Since Mojo currently lacks a native Decimal type in its standard library, I decided to create my own implementation to fill that gap.
This project draws inspiration from several established decimal implementations and documentation, e.g., [Python built-in `Decimal` type](https://docs.python.org/3/library/decimal.html), [Rust `rust_decimal` crate](https://docs.rs/rust_decimal/latest/rust_decimal/index.html), [Microsoft's `Decimal` implementation](https://learn.microsoft.com/en-us/dotnet/api/system.decimal.getbits?view=net-9.0&redirectedfrom=MSDN#System_Decimal_GetBits_System_Decimal_), [General Decimal Arithmetic Specification](https://speleotrove.com/decimal/decarith.html), etc. Many thanks to these predecessors for their contributions and their commitment to open knowledge sharing.
## Status
Rome wasn't built in a day. Decimo is currently under active development. It has successfully progressed through the **"make it work"** phase and the **"make it right"**, and is now well into the **"make it fast"** phase.

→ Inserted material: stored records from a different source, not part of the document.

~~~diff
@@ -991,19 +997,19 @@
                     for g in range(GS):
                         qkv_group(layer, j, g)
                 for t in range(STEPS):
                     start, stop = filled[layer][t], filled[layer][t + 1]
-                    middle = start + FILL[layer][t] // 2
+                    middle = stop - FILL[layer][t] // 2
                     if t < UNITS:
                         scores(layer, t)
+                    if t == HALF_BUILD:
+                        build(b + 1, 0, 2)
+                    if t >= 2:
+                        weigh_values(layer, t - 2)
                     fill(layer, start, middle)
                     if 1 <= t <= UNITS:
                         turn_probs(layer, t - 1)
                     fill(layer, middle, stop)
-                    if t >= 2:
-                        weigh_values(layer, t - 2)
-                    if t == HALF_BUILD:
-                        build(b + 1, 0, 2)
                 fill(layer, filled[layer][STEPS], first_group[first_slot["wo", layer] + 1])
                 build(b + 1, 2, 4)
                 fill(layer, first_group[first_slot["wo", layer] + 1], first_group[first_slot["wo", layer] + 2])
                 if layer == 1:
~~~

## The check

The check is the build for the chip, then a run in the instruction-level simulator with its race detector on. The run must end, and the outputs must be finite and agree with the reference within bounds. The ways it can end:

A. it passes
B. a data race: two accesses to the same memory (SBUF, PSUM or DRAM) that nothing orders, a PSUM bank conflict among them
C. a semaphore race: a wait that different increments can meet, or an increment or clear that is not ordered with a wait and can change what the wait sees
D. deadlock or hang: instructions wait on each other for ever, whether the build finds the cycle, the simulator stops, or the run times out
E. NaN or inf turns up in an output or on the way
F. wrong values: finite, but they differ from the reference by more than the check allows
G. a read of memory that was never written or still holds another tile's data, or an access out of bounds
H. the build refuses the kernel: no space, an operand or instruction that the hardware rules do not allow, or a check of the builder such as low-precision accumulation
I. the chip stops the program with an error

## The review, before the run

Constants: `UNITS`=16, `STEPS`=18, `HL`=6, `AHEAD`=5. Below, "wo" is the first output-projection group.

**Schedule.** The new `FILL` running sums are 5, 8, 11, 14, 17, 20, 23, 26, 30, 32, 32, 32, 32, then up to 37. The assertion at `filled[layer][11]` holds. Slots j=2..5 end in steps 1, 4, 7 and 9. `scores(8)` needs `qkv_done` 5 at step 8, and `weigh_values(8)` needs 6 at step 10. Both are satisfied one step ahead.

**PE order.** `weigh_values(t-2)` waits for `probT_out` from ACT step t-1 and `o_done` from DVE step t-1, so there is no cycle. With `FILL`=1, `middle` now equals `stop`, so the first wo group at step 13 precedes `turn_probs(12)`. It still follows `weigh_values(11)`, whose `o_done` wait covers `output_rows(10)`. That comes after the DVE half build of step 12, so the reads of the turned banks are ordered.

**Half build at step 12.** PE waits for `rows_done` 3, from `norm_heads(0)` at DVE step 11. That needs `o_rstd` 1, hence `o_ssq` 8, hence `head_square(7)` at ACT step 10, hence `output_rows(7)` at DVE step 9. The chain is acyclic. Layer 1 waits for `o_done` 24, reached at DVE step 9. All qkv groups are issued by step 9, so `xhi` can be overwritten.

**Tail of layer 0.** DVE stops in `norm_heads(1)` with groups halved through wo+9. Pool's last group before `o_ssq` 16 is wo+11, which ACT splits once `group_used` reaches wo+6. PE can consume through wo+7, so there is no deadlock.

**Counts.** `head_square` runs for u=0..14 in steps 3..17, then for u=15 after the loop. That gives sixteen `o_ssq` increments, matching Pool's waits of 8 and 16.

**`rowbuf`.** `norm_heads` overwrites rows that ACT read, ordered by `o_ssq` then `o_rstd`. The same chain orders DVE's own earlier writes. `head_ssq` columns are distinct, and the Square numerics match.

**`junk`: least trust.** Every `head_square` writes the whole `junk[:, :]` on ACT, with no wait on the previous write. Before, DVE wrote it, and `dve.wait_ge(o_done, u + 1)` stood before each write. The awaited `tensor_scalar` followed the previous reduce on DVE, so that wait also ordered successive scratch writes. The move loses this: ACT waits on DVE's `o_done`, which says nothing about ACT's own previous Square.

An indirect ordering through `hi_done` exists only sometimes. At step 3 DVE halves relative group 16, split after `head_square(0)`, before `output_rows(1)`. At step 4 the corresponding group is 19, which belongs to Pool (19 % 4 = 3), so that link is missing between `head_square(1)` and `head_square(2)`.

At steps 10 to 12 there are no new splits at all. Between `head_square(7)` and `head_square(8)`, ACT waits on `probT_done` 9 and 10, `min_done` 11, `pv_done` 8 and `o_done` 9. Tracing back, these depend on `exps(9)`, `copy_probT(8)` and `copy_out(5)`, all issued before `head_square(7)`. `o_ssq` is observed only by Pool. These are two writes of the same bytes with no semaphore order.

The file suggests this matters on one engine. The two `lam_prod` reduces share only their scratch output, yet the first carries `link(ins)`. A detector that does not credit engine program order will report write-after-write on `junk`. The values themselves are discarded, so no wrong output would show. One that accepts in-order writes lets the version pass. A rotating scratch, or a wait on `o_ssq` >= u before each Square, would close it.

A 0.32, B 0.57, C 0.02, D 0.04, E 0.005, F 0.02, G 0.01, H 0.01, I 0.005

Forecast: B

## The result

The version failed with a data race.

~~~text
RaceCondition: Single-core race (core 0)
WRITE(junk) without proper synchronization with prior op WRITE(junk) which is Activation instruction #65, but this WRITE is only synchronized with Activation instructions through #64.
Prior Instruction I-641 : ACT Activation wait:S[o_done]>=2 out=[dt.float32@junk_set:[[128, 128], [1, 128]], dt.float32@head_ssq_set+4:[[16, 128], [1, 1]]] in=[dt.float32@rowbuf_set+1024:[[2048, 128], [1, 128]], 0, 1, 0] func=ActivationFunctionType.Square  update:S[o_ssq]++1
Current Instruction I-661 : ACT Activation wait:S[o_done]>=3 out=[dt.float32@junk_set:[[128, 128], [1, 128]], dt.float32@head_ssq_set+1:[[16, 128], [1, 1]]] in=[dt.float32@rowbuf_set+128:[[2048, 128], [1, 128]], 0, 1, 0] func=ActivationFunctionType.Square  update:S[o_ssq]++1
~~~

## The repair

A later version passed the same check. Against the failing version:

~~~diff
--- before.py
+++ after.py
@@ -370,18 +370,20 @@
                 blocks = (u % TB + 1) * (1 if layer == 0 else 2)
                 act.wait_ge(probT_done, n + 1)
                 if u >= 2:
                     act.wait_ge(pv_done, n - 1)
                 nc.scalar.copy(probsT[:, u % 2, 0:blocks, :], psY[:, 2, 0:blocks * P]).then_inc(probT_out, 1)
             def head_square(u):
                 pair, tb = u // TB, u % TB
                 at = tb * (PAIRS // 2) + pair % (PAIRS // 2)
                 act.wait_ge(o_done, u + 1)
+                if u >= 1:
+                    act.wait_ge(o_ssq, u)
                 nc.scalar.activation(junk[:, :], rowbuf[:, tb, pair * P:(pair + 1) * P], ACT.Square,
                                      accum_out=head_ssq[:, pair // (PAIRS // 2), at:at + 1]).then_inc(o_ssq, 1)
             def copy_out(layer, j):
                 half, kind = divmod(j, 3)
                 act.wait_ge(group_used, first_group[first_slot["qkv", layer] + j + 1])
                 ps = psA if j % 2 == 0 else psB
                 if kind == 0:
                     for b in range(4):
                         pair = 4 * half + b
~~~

The `BInt` type is fully implemented and optimized. It has been benchmarked against Python's `int` and demonstrates superior performance in most cases.
Bug reports and feature requests are welcome! If you encounter issues, please [file them here](https://github.com/forfudan/decimo/issues).
## Tests and benches
After cloning the repo onto your local disk, you can:
- Use `pixi run test` to run tests.
- Use `pixi run bench` to run benchmarks.
## Citation
If you find Decimo useful, consider listing it in your citations.
```tex
@software{Zhu.2026,
author = {Zhu, Yuhao},
year = {2026},
title = {Decimo: An arbitrary-precision integer and decimal library for Mojo},
url = {https://github.com/forfudan/decimo},
version = {0.9.0},
note = {Computer Software}
}
```
## License
This repository and its contributions are licensed under the Apache License v2.0.

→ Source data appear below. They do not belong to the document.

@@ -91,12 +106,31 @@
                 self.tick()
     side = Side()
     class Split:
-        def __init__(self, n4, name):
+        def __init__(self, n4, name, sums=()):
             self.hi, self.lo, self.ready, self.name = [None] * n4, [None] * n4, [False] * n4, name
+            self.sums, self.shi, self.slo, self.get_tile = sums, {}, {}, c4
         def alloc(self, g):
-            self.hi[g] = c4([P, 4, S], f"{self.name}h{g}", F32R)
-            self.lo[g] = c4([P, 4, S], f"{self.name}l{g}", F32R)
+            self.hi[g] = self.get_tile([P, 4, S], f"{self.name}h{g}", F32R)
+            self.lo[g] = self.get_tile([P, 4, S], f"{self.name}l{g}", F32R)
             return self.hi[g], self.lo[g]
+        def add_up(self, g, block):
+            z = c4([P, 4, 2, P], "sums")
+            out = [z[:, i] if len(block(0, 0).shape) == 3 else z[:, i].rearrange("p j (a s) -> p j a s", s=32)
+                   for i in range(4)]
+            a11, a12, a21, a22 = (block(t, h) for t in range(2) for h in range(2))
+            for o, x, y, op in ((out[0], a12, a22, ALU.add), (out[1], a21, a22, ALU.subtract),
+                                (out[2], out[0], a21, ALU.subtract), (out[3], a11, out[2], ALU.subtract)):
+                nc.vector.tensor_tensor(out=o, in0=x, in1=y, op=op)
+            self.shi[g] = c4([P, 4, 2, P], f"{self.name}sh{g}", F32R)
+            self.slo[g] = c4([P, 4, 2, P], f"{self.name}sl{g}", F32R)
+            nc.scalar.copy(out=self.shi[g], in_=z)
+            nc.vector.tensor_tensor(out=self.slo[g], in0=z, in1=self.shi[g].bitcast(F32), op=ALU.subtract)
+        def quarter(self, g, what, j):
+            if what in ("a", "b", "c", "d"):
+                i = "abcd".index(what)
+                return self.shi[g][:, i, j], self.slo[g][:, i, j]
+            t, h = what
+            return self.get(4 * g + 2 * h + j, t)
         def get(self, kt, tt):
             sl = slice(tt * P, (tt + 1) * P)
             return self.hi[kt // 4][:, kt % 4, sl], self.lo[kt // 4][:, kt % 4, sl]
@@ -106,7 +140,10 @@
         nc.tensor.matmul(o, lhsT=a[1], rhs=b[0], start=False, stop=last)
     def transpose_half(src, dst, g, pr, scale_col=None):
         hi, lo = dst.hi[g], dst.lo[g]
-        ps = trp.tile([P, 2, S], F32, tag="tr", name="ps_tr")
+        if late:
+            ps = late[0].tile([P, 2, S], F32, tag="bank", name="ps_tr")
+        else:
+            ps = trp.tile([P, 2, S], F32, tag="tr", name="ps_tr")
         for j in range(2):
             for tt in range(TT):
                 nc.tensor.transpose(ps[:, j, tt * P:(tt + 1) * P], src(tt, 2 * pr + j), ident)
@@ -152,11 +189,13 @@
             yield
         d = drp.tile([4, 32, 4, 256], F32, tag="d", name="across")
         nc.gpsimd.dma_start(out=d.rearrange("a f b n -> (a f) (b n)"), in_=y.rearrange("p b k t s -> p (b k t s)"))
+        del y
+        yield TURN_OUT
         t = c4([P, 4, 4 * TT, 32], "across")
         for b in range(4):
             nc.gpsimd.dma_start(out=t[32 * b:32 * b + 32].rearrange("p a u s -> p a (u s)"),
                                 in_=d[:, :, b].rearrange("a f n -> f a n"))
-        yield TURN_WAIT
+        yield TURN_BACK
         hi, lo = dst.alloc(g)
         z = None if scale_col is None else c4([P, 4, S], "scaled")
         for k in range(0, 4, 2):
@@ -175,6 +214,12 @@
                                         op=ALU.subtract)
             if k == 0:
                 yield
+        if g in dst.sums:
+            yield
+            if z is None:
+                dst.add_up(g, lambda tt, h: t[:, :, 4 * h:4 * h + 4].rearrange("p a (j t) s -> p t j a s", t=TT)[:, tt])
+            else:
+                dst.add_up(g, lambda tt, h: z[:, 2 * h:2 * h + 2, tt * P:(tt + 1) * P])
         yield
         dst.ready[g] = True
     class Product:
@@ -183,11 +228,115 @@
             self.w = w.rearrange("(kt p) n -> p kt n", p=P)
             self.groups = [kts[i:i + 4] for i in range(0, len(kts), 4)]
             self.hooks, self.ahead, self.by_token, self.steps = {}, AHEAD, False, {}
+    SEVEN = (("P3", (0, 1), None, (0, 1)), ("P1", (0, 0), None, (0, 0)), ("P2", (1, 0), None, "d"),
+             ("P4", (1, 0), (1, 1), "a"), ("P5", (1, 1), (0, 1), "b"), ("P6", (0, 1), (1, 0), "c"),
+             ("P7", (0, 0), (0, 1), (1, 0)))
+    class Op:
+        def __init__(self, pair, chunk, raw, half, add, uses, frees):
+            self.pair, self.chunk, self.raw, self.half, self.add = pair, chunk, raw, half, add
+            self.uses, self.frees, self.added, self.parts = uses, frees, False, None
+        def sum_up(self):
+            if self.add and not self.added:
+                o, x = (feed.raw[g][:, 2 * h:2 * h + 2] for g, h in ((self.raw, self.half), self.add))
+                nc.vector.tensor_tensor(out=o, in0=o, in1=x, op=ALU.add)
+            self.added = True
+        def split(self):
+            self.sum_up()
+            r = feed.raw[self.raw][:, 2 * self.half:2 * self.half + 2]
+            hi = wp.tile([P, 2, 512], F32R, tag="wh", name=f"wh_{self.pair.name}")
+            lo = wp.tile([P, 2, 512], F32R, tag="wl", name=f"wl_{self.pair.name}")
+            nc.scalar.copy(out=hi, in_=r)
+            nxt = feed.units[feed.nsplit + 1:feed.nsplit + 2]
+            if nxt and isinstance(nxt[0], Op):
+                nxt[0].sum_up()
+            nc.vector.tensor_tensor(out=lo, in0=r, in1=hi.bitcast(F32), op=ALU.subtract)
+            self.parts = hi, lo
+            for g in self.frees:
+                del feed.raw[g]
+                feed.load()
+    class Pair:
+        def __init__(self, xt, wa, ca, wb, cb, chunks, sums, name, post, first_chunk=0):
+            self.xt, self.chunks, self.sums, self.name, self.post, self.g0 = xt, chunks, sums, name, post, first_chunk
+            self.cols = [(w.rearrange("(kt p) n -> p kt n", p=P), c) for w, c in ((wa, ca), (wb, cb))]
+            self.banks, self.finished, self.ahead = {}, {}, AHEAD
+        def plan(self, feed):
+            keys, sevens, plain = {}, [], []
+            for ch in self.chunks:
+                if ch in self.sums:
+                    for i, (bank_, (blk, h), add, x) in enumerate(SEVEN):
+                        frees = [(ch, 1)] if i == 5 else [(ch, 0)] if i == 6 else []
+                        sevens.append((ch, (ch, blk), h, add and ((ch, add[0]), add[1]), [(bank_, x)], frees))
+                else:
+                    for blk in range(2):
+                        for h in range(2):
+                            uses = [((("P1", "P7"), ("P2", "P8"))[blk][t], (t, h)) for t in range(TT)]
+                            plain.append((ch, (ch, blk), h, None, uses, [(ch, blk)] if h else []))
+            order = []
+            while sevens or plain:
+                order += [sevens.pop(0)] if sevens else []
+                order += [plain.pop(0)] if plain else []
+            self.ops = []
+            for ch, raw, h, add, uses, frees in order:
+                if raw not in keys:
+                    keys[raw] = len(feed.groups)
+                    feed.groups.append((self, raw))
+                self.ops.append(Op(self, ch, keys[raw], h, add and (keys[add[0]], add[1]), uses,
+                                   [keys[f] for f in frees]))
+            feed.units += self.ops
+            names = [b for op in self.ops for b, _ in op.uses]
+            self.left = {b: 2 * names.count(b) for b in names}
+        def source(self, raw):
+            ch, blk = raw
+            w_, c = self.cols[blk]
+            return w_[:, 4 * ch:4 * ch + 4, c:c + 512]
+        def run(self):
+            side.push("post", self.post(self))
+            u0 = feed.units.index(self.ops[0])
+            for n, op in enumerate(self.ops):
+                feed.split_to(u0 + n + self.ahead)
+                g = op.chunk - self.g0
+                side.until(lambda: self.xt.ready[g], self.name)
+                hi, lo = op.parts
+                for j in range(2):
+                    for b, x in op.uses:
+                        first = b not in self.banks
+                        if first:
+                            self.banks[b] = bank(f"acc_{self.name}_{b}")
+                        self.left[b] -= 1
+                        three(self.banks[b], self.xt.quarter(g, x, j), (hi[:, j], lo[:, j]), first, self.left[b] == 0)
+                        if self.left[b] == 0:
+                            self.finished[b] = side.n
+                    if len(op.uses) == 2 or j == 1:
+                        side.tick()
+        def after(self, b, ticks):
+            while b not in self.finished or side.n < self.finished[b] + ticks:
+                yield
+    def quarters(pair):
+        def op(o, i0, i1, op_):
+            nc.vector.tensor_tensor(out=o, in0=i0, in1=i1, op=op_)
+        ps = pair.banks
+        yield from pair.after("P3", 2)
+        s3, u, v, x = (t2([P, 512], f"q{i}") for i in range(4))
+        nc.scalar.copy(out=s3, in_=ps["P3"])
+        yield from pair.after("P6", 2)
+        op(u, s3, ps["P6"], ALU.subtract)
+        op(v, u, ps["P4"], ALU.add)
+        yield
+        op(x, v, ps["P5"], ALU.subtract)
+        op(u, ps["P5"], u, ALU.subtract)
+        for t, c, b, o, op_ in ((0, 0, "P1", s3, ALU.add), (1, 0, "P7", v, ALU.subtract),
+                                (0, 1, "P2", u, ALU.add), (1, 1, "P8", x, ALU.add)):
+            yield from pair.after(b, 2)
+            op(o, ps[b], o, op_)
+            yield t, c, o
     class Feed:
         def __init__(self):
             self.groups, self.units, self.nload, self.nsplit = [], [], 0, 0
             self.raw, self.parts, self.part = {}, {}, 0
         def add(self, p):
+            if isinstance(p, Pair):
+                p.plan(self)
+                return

[^fixed]: The `Decimal128` type can represent values with up to 29 significant digits and a maximum of 28 digits after the decimal point. When a value exceeds the maximum representable value (`2^96 - 1`), Decimo either raises an error or rounds the value to fit within these constraints. For example, the significant digits of `8.8888888888888888888888888888` (29 eights total with 28 after the decimal point) exceeds the maximum representable value (`2^96 - 1`) and is automatically rounded to `8.888888888888888888888888889` (28 eights total with 27 after the decimal point). Decimo's `Decimal128` type is similar to `System.Decimal` (C#/.NET), `rust_decimal` in Rust, `DECIMAL/NUMERIC` in SQL Server, etc.
[^bigint]: The `BigInt` implementation uses a base-2^32 representation with a little-endian format, where the least significant word is stored at index 0. Each word is a `UInt32`, allowing for efficient storage and arithmetic operations on large integers. This design choice optimizes performance for binary computations while still supporting arbitrary precision.

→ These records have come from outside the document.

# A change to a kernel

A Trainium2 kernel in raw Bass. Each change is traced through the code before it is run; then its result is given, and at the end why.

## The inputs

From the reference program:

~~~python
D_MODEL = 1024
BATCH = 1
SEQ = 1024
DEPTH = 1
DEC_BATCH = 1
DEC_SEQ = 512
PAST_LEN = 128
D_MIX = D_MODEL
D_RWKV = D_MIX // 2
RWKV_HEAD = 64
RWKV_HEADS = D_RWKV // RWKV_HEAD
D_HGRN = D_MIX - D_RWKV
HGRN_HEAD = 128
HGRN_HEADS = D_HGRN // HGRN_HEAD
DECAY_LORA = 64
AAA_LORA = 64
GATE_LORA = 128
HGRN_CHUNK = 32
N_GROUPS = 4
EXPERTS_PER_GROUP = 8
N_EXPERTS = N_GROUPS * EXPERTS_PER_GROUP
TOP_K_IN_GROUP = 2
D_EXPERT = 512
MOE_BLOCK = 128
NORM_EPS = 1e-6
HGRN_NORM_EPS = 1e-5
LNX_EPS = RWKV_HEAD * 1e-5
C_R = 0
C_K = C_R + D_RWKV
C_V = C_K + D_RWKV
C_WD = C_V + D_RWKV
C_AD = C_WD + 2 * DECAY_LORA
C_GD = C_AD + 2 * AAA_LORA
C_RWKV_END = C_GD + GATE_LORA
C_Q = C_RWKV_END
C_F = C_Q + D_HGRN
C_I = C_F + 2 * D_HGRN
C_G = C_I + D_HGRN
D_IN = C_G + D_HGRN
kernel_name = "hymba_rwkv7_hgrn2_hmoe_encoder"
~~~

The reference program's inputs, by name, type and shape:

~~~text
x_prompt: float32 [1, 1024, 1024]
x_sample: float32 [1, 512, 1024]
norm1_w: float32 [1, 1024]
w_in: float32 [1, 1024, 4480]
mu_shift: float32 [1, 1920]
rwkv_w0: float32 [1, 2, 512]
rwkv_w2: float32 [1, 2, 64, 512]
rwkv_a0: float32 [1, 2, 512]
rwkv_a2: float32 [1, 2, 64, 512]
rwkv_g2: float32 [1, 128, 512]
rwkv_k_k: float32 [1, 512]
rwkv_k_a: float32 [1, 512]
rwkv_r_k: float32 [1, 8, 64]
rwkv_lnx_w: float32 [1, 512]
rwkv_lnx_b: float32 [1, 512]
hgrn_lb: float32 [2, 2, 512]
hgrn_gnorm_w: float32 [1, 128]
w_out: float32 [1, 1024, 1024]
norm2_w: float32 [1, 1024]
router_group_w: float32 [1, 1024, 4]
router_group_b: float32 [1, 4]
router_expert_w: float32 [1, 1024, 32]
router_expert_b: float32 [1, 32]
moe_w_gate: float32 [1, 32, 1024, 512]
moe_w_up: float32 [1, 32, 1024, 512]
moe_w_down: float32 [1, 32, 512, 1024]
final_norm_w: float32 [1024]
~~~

[^auxiliary]: The auxiliary types include a base-10 arbitrary-precision signed integer type (`BigInt10`) and a base-10 arbitrary-precision unsigned integer type (`BigUInt`) supporting unlimited digits[^bigint10]. `BigUInt` is used as the internal representation for `BigInt10` and `Decimal`.
[^bigint10]: The BigInt10 implementation uses a base-10 representation for users (maintaining decimal semantics), while internally using an optimized base-10^9 storage system for efficient calculations. This approach balances human-readable decimal operations with high-performance computing. It provides both floor division (round toward negative infinity) and truncate division (round toward zero) semantics, enabling precise handling of division operations with correct mathematical behavior regardless of operand signs.
[^arbitrary]: Built on top of our completed BigInt10 implementation, Decimal supports arbitrary precision for both the integer and fractional parts, similar to `decimal` and `mpmath` in Python, `java.math.BigDecimal` in Java, etc.